Reproduce, from the lines below, exactly the stretch that begins at the line containing "What follows compares" and ends at the line containing "prediction was wrong.**", both included.

[Task data — start]

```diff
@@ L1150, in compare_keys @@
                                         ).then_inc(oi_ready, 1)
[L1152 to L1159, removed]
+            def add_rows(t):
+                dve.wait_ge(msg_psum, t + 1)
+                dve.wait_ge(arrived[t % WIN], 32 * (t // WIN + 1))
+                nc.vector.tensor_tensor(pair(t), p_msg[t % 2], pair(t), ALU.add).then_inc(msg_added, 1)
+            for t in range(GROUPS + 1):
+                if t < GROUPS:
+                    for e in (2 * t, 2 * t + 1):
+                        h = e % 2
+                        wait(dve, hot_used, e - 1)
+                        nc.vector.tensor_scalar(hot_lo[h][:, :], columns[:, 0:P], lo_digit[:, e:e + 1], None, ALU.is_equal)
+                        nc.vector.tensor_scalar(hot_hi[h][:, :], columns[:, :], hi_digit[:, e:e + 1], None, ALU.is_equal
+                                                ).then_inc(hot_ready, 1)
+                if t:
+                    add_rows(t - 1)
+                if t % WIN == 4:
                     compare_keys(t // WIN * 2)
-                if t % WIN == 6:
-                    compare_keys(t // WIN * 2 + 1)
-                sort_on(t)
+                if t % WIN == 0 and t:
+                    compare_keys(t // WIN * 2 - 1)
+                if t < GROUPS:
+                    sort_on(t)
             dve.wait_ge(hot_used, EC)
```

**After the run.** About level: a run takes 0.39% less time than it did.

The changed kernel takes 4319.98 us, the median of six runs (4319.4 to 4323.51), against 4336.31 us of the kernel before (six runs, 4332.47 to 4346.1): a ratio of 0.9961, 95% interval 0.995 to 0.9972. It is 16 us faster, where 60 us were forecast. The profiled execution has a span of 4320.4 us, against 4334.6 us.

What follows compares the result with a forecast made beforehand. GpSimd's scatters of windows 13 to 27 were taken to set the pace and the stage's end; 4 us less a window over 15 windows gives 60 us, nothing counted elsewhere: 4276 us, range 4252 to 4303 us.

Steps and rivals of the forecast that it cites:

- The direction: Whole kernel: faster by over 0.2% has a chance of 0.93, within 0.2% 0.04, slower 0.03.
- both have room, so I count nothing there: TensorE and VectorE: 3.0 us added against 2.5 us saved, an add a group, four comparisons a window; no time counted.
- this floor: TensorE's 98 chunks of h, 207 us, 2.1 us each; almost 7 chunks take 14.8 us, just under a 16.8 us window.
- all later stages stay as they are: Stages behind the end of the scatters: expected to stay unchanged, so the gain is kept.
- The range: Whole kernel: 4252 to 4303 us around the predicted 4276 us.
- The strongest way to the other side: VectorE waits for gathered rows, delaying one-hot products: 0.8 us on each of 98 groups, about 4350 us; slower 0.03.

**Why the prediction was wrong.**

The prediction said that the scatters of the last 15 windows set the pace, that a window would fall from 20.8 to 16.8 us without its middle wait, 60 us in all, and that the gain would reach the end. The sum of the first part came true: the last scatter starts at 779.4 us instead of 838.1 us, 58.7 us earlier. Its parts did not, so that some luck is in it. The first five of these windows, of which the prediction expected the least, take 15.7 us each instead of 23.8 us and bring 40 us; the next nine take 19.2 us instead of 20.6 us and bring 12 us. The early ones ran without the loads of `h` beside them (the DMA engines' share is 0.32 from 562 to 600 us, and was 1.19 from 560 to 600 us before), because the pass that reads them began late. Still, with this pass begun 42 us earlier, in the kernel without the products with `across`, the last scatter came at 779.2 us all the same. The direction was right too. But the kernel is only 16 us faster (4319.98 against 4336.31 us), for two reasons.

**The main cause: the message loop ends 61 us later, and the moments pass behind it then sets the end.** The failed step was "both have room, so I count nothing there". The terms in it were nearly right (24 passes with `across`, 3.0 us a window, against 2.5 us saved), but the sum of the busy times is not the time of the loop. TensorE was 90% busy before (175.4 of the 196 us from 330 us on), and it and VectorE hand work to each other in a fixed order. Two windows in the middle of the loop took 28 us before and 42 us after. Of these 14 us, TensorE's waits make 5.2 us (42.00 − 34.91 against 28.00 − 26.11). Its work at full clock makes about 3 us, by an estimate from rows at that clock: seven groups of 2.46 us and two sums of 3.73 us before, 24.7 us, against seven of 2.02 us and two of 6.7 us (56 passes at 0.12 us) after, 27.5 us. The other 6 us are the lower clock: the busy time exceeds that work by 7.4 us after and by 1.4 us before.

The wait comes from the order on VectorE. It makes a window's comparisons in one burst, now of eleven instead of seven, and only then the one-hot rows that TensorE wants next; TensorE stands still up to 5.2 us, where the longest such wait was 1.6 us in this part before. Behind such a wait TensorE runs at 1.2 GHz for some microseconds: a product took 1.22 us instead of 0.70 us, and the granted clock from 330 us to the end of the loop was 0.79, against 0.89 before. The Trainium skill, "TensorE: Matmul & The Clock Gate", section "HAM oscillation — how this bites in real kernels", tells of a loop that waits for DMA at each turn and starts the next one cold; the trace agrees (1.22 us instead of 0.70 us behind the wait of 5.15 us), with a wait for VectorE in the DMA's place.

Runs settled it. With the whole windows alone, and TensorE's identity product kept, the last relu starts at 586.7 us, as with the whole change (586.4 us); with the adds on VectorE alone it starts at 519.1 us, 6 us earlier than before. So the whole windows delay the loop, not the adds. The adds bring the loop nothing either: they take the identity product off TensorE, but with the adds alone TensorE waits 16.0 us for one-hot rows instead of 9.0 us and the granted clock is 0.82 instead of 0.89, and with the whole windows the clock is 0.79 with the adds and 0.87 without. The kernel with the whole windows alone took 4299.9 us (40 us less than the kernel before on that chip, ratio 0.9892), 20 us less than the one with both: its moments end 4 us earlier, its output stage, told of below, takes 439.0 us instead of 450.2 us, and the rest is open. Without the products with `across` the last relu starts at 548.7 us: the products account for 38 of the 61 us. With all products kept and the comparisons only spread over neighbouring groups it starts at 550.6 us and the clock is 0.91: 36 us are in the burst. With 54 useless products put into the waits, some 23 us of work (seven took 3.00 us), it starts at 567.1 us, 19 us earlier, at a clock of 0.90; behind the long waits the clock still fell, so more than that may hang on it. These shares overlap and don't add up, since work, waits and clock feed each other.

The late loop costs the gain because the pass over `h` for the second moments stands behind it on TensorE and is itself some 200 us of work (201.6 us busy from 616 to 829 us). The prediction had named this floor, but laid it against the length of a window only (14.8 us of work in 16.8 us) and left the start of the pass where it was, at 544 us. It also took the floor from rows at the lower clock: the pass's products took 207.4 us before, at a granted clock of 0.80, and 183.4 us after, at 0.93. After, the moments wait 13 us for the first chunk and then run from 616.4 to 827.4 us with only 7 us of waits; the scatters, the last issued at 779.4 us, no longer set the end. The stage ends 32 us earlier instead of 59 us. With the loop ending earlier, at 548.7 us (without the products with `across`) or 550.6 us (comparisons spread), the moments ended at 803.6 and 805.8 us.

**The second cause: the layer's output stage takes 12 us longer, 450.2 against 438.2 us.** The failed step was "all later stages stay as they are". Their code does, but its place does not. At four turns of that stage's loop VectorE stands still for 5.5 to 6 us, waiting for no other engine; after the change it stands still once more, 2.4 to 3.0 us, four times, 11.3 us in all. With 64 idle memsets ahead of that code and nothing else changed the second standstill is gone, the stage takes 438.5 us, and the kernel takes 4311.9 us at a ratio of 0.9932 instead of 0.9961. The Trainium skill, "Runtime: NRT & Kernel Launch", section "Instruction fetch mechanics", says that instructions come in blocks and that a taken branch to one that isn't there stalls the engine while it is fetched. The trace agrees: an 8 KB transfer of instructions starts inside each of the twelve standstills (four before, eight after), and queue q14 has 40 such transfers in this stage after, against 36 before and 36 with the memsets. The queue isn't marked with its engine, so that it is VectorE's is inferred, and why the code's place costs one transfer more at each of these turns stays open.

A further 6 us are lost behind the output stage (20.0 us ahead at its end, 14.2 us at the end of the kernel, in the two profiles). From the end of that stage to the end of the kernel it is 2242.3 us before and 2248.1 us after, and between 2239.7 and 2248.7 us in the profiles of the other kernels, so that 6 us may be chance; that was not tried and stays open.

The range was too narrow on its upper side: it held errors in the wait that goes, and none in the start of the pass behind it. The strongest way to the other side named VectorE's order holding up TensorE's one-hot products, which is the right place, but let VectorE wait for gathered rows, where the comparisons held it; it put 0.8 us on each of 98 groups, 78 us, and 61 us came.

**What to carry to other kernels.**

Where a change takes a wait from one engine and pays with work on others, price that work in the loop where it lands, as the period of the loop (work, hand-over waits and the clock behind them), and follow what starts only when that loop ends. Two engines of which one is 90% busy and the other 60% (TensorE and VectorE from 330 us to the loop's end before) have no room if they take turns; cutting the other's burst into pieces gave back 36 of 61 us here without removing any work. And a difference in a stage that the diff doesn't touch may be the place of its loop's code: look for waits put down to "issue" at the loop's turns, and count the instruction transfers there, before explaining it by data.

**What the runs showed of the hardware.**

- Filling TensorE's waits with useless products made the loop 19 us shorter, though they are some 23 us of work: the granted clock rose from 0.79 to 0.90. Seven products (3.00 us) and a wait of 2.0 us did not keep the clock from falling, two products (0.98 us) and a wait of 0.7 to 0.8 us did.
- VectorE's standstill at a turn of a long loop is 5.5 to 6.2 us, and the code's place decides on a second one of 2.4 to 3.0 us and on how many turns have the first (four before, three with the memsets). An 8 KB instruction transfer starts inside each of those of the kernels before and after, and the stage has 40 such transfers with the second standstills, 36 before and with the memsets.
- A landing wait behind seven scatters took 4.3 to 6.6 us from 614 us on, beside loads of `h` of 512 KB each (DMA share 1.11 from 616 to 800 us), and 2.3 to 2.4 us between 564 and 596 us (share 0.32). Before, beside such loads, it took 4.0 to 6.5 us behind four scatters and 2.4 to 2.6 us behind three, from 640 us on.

[Task data — finish]

Problem solution:
What follows compares the result with a forecast made beforehand. GpSimd's scatters of windows 13 to 27 were taken to set the pace and the stage's end; 4 us less a window over 15 windows gives 60 us, nothing counted elsewhere: 4276 us, range 4252 to 4303 us.

Steps and rivals of the forecast that it cites:

- The direction: Whole kernel: faster by over 0.2% has a chance of 0.93, within 0.2% 0.04, slower 0.03.
- both have room, so I count nothing there: TensorE and VectorE: 3.0 us added against 2.5 us saved, an add a group, four comparisons a window; no time counted.
- this floor: TensorE's 98 chunks of h, 207 us, 2.1 us each; almost 7 chunks take 14.8 us, just under a 16.8 us window.
- all later stages stay as they are: Stages behind the end of the scatters: expected to stay unchanged, so the gain is kept.
- The range: Whole kernel: 4252 to 4303 us around the predicted 4276 us.
- The strongest way to the other side: VectorE waits for gathered rows, delaying one-hot products: 0.8 us on each of 98 groups, about 4350 us; slower 0.03.

**Why the prediction was wrong.**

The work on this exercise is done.